製紙業界
(画像=PIXTA)

1990年代からの歴史を見てみると、国内製紙業界は他に類を見ないほど再編が活発化している。しかし、近年では事情が変わりつつあり、業界内の再編戦争はついに終結を迎えるかもしれない。本記事では、そんな製紙業界の過去と今後の展望を整理していこう。

目次

  1. 国内市場が縮小?1990年代からの製紙業界の歴史
    1. バブル崩壊をきっかけに、業界再編が活発化
    2. 2大メーカーの過剰投資と、印刷需要の減少が新たな問題に
  2. 製紙市場が縮小した3つの要因と、中国との関係性
    1. 1.オフィス業務のペーパーレス化
    2. 2.中国の輸入拡大による、古紙価格の高止まり
    3. 3.内需に頼り切った業界構造
  3. 世界の製紙企業と日本企業はどう違う?国内の製紙企業の強みと弱み
    1. 国内製紙企業の主な強み
    2. 国内製紙企業の主な弱み
  4. 市場縮小の影響で、国内の製紙業界は再編の動きに
    1. 具体的には何が起きている?
  5. 国内大手はどう動いている?大手メーカーの動向と展望を解説
    1. セルロースナノファイバーによる新市場の開拓
    2. 再編戦争に終結の可能性が?
  6. 関連企業は業界動向のこまめなチェックを

国内市場が縮小?1990年代からの製紙業界の歴史

近年になって日本国内の製紙業界は、大きな苦境に立たされている。2019年には13年連続で国内紙需要が前年を下回り、市場縮小の勢いは止まる気配がない。では、国内の製紙業界がなぜこのような状況に直面しているのかを紐解くために、1990年代からの歴史をおさらいしてみよう。

バブル崩壊をきっかけに、業界再編が活発化

日本は1992年にバブル経済が崩壊し、それに伴って国内の紙市況も暴落した。その影響で、多くの製紙メーカーの設備過剰が深刻な問題となり、業界トップクラスの企業でさえ業績悪化の一途を辿ってしまった。

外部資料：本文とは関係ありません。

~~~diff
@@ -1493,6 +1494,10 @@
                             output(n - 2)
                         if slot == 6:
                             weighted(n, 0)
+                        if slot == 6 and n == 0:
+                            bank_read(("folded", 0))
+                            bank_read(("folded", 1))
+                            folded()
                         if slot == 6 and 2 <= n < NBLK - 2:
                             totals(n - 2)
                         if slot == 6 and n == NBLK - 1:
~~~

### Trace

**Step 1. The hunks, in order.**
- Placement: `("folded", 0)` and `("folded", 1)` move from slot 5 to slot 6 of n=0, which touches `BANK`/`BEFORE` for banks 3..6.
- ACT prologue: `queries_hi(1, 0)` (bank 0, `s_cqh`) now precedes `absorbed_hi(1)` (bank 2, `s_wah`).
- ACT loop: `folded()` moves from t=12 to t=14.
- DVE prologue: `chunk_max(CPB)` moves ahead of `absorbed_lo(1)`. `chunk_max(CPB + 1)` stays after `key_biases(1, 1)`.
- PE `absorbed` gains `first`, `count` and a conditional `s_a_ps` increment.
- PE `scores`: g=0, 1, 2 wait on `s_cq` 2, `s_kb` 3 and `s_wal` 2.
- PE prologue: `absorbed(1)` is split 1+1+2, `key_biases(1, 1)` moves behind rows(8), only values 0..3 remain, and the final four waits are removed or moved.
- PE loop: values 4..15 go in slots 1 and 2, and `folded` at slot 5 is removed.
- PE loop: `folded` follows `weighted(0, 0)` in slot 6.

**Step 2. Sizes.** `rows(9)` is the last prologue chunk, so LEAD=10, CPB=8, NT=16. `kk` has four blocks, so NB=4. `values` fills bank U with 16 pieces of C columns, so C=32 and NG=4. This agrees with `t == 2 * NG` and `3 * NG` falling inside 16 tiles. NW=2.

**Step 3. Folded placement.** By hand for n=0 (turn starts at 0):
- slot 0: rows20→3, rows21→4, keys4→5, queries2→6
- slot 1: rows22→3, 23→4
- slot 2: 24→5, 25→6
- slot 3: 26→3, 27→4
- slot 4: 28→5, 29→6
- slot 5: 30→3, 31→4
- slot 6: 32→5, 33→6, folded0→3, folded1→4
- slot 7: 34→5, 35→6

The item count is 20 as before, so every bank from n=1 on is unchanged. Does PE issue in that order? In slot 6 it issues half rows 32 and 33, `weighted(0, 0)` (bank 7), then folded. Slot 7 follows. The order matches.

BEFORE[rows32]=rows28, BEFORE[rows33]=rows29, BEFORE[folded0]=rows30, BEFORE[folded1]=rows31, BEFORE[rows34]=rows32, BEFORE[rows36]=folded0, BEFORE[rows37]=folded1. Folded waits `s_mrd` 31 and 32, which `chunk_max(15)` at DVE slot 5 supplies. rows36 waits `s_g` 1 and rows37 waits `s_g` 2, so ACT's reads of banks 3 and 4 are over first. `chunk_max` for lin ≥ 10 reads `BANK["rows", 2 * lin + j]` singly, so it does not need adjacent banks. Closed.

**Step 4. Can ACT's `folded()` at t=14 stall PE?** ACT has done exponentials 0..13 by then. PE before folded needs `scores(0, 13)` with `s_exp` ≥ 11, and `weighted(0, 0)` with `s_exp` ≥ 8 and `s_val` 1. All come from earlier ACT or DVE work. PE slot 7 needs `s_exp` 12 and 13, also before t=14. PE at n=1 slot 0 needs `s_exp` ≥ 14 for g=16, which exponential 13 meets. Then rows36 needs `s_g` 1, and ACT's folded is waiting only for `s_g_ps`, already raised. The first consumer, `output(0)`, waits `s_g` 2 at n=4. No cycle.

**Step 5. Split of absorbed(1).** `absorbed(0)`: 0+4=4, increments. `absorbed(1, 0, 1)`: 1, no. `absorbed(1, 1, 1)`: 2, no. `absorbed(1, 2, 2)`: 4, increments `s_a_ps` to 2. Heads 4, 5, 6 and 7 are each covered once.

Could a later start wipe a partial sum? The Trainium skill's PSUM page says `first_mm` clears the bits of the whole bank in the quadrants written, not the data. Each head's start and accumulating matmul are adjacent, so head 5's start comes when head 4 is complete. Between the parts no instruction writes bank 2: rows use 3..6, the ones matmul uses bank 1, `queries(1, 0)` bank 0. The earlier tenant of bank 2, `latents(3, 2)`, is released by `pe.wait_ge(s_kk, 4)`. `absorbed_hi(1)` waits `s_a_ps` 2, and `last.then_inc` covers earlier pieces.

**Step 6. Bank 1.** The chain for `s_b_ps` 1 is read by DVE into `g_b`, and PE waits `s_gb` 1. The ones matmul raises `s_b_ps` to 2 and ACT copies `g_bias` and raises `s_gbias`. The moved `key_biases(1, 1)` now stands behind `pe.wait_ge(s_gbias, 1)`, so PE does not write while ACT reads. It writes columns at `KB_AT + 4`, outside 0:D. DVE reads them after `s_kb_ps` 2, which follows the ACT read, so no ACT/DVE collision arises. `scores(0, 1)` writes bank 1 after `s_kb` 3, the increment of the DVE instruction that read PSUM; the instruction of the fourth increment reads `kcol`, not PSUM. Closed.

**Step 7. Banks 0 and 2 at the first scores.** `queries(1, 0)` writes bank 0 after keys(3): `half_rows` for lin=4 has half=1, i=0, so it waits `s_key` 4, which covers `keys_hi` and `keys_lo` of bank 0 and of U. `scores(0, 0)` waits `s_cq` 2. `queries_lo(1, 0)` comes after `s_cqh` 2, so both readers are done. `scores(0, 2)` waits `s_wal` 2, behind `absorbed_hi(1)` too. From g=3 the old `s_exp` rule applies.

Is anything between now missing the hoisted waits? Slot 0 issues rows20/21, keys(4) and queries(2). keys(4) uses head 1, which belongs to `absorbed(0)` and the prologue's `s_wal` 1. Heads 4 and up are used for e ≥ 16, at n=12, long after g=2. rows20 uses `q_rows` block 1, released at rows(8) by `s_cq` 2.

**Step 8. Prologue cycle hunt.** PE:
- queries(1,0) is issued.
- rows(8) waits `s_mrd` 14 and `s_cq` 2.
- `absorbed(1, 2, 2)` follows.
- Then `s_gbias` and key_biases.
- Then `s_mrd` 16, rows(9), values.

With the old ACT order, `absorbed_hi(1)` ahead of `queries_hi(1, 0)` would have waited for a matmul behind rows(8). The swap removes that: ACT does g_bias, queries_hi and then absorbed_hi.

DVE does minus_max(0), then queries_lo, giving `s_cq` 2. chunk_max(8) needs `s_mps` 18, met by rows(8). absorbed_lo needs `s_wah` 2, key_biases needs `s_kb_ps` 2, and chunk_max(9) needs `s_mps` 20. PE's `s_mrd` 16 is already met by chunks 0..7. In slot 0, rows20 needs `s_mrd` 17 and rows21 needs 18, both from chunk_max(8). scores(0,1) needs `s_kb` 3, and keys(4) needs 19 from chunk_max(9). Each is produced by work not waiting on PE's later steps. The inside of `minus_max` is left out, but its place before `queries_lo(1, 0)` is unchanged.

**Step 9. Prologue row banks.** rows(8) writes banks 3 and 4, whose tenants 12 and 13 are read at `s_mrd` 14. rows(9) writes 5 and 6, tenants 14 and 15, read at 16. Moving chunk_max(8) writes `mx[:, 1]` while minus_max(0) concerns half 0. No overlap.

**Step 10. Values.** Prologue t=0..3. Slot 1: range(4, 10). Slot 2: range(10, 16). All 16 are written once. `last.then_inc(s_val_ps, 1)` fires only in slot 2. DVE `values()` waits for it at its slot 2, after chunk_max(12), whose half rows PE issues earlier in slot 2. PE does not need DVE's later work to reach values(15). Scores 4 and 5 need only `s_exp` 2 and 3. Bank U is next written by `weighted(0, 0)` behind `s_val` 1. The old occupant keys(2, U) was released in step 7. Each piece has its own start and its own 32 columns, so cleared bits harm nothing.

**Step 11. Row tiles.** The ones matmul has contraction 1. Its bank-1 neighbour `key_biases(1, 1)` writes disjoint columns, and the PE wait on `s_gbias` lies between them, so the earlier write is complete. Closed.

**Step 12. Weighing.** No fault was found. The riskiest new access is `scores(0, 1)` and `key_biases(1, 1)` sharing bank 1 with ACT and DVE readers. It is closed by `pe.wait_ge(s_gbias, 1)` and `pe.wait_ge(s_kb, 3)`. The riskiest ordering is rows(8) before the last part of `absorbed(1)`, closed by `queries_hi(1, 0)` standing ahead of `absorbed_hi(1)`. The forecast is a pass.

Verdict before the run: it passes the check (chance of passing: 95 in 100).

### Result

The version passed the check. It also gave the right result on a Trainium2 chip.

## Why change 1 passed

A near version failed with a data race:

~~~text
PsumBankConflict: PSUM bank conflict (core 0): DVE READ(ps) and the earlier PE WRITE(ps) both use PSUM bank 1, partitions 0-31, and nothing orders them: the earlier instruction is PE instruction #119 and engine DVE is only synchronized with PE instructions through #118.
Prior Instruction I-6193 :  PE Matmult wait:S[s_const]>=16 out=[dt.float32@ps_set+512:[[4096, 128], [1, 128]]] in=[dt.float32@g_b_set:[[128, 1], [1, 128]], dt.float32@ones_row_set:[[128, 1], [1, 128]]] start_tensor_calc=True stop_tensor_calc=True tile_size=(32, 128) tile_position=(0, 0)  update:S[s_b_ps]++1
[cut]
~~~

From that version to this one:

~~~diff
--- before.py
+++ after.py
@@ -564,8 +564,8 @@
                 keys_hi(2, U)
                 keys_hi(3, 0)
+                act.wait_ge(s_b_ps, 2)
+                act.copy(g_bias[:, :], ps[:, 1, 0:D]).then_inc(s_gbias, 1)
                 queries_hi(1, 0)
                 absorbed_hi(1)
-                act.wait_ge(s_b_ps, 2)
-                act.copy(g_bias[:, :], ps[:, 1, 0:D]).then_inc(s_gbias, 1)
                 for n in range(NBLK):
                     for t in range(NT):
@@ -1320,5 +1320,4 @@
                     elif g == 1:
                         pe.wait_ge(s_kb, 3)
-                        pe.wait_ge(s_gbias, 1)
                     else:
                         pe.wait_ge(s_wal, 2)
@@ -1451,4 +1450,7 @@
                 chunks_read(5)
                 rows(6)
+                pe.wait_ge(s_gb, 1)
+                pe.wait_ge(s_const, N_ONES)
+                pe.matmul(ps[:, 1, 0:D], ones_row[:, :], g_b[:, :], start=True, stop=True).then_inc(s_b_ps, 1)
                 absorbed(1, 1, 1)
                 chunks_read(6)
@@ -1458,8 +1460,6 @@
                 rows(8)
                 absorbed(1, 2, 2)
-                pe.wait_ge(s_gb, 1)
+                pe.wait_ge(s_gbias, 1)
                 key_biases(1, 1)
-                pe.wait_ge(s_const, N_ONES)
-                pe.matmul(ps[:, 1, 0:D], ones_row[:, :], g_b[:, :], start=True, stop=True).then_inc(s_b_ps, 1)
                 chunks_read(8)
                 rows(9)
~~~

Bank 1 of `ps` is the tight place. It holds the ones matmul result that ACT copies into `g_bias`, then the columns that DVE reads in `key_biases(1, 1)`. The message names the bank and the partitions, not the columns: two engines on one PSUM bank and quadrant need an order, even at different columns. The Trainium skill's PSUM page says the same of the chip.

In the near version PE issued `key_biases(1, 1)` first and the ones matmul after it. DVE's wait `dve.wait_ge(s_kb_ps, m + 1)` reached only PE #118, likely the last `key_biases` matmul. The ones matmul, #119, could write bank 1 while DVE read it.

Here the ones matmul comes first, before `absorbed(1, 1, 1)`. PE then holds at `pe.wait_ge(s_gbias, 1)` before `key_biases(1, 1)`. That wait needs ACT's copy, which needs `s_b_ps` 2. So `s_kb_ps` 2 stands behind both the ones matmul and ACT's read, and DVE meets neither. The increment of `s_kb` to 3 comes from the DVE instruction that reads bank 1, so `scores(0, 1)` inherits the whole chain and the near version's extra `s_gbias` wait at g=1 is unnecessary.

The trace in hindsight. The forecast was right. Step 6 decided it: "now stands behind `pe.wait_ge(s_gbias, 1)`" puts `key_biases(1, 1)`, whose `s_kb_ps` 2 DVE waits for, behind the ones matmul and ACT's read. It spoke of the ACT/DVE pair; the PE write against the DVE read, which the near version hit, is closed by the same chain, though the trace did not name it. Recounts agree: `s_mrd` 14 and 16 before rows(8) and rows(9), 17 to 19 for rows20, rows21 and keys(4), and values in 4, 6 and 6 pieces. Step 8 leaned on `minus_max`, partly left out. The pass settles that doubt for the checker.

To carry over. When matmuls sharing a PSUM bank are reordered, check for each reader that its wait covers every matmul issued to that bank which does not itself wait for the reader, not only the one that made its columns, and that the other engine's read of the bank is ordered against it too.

この時期に新たな経営手法として注目されたのが、大手メーカーによる「業界再編」である。1993年には王子製紙と神崎製紙が合併して「新王子製紙」を発足、さらに1996年には本州製紙を吸収合併し、社名を再び「王子製紙」へと戻した。また、十條製紙と山陽国策パルプも1993年に合併し、「日本製紙」を誕生させている。

この流れは2000年代に入ってからも続き、日本製紙が中心となって中小の吸収合併が進んでいった。結果的に、王子製紙と日本製紙は国内の2大メーカーに成長したが、その反面で新たな問題が浮上してしまう。

2大メーカーの過剰投資と、印刷需要の減少が新たな問題に

製紙業界における2大メーカーが新たに抱えた問題とは、「過剰設備・過剰人員・過剰債務」の3つだ。王子製紙と日本製紙は業界再編によって潤沢な資金を得たが、これらの問題が急浮上したことにより、リストラ決行と社内統廃合の必要性に迫られてしまった。

そして、この状況に追い打ちをかけるように、国内ではIT機器の発達による「印刷需要の減少」が生じた。電子文書や電子書籍などの台頭によって、製紙市場が大幅に縮小してしまったのである。

製紙市場は2010年代に入る頃にはすでに縮小し始めており、2020年現在では多くの企業が生き残りをかけてもがいている状況だ。

製紙市場が縮小した3つの要因と、中国との関係性

国内の製紙市場が縮小した要因について、以下ではもう少し詳しく解説していこう。製紙業界の市場縮小の要因は、大きく以下の3つにわけられる。

1.オフィス業務のペーパーレス化

前述でも触れたが、IT機器の発達による印刷需要の減少は、製紙業界にとって深刻なダメージだ。オフィス業務ではペーパーレス化が着々と進んでおり、書籍や雑誌などの紙媒体の需要も落ち込んでいる。

全国出版協会が公表したデータによると、2015年~2017年の紙市場は3年連続で縮小傾向に。雑誌にいたっては、2016年~2017年にかけて需要が10.8%減少しており、初の2桁台のマイナスを記録している。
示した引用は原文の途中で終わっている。